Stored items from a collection
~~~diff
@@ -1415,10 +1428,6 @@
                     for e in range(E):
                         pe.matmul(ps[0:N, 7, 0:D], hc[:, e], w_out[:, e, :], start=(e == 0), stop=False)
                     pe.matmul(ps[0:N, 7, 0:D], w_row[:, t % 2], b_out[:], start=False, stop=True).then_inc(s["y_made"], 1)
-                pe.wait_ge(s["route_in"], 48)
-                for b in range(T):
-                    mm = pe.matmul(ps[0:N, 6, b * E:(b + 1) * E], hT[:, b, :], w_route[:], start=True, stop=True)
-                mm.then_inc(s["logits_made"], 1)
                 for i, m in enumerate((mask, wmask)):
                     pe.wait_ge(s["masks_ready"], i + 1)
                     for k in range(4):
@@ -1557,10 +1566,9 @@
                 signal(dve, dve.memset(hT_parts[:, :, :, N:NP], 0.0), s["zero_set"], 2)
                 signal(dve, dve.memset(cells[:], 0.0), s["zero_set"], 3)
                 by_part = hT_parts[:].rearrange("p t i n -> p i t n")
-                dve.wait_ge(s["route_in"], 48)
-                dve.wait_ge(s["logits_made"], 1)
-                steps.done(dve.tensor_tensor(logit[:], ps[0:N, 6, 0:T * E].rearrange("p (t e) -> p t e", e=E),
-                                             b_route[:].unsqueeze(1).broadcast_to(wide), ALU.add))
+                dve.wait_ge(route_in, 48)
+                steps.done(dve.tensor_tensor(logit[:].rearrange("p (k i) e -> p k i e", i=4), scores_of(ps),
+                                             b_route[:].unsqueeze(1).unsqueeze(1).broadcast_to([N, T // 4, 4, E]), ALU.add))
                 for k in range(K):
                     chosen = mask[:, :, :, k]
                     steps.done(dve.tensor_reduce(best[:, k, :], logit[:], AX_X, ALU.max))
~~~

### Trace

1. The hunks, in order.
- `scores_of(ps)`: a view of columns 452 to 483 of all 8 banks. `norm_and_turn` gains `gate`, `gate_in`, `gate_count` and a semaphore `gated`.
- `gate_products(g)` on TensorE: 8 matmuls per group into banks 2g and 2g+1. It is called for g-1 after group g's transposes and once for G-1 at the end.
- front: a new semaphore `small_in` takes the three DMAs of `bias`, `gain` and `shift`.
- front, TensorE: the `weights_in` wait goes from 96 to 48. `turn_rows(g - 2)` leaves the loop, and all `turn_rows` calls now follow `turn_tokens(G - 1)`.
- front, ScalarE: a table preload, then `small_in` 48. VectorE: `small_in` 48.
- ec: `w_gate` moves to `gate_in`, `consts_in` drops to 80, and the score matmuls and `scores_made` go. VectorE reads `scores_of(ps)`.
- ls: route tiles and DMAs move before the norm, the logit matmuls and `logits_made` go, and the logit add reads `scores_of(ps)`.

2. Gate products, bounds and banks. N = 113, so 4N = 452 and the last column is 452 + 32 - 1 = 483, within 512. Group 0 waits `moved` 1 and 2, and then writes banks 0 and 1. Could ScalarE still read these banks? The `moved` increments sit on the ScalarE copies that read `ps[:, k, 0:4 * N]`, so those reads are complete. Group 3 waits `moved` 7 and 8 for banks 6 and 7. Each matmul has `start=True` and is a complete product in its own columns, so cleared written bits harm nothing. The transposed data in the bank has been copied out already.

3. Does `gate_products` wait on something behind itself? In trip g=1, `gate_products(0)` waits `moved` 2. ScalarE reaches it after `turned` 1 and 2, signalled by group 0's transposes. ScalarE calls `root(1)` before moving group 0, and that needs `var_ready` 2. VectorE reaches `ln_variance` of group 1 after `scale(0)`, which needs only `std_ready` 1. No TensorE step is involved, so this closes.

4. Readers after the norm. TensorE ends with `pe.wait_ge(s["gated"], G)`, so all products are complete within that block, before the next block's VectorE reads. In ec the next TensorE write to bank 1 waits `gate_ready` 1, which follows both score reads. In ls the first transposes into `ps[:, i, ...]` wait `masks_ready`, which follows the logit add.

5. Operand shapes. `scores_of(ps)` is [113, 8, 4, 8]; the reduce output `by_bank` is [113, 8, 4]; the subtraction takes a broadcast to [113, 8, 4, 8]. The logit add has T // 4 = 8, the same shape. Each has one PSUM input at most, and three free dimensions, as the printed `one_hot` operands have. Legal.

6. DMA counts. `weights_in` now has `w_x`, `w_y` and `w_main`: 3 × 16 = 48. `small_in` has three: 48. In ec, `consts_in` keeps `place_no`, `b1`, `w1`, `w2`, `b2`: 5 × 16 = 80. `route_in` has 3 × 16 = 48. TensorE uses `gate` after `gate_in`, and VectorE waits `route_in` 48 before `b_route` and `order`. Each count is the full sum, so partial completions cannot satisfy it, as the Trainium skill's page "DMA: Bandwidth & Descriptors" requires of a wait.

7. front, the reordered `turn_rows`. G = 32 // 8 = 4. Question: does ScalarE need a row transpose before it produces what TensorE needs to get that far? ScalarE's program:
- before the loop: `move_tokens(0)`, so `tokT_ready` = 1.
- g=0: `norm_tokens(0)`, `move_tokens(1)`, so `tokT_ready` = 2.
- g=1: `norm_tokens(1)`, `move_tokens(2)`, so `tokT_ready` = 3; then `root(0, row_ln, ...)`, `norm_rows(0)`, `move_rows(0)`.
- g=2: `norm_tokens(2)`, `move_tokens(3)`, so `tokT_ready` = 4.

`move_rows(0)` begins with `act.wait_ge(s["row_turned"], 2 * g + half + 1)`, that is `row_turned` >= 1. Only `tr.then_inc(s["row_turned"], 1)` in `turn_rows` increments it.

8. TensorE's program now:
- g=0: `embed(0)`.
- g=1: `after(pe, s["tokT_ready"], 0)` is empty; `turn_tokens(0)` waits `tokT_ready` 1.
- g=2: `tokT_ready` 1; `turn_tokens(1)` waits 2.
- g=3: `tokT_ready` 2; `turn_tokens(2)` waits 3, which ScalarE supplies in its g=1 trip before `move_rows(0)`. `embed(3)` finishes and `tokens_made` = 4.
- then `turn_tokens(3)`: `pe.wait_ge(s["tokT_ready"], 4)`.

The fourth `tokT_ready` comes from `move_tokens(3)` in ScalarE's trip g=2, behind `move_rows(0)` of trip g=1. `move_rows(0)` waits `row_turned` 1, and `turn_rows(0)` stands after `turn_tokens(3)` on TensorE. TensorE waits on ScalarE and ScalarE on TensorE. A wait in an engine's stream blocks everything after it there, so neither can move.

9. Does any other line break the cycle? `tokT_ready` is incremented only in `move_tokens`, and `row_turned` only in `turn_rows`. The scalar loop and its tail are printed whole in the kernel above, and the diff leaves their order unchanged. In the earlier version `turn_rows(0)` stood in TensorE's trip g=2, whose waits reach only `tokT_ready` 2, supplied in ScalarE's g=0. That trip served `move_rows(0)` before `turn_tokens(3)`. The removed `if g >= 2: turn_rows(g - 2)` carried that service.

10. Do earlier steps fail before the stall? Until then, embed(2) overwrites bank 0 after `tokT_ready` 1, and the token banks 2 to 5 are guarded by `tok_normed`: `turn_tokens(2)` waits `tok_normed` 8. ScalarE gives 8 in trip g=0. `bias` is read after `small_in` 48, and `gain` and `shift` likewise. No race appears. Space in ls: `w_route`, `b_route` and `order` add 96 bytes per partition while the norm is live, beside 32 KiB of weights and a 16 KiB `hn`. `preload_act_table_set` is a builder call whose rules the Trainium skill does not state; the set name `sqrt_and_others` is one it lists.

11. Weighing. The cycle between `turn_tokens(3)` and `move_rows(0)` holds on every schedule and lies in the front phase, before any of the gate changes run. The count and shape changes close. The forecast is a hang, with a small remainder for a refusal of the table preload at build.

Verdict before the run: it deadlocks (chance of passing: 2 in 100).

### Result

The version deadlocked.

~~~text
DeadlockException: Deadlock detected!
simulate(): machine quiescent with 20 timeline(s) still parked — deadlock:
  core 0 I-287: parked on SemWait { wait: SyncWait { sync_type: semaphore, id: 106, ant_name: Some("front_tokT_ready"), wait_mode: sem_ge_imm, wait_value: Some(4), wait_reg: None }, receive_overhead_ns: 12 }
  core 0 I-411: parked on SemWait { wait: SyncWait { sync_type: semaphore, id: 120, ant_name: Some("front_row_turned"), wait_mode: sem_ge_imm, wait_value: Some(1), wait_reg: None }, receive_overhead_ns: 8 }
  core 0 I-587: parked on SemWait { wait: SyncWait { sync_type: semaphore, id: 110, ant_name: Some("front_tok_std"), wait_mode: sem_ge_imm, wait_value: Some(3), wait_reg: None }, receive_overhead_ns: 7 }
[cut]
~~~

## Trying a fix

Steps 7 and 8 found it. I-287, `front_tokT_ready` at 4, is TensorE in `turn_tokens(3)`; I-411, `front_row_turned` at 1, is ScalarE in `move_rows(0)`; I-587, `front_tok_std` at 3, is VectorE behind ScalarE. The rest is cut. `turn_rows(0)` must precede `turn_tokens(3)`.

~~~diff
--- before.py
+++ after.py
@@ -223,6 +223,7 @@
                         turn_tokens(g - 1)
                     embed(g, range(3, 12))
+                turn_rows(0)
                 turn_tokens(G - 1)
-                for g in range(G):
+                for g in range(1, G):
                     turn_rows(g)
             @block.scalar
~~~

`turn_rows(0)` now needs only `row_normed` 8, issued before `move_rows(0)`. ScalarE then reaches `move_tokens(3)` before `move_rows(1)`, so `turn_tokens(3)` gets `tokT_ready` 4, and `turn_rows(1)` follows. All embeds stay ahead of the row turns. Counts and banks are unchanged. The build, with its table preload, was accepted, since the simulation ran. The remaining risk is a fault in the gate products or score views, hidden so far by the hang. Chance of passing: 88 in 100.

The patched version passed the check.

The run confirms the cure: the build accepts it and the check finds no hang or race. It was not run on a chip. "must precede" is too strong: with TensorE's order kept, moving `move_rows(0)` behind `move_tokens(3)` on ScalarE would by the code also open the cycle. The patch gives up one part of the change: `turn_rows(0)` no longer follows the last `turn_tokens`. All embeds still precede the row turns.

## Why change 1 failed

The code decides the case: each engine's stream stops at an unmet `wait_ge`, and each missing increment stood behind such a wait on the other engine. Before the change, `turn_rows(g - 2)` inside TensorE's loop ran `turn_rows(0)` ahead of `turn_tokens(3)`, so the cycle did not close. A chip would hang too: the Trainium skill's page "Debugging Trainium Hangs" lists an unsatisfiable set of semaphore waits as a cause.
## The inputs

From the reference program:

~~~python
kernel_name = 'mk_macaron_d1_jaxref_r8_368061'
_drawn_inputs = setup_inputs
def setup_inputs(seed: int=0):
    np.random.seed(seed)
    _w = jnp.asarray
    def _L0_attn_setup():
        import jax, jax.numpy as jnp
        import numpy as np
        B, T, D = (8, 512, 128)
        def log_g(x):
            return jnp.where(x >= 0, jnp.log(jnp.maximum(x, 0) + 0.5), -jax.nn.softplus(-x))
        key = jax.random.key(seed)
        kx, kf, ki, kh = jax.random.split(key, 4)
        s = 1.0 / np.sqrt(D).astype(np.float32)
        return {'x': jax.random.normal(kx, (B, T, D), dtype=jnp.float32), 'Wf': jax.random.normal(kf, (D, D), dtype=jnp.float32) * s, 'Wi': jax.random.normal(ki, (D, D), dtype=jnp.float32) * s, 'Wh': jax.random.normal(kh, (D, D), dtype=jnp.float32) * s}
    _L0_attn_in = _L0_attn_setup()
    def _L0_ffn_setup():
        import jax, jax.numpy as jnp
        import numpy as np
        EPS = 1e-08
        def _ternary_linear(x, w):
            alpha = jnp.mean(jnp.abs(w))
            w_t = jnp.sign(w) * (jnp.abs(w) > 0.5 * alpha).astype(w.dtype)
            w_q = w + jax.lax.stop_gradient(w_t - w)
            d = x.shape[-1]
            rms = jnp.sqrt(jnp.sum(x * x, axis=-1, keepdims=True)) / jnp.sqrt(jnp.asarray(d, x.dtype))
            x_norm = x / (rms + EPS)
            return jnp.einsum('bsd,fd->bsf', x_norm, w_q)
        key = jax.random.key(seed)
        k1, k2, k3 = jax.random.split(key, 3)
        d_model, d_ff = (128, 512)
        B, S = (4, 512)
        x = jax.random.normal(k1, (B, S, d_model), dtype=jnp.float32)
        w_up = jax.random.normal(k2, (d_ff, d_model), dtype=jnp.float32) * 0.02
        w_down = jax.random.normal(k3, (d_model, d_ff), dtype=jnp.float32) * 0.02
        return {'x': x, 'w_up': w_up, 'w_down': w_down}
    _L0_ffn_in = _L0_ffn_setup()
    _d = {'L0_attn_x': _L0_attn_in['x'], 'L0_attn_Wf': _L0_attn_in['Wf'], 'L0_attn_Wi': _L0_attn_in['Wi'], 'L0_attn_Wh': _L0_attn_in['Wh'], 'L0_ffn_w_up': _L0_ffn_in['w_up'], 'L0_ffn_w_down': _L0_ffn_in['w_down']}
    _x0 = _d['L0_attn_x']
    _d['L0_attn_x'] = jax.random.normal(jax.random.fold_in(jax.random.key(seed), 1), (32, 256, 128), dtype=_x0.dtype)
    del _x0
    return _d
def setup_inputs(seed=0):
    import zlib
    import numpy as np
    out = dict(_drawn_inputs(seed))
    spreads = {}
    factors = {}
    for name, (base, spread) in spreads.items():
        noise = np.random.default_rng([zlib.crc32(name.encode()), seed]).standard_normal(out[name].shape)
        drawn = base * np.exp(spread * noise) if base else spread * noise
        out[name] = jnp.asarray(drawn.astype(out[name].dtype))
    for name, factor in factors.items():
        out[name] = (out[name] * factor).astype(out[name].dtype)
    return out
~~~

TASK INSTRUCTIONS =
Using the records above, give the number of lines in which the word "leaves" occurs, and nothing else.

EXERCISE SOLUTION =
2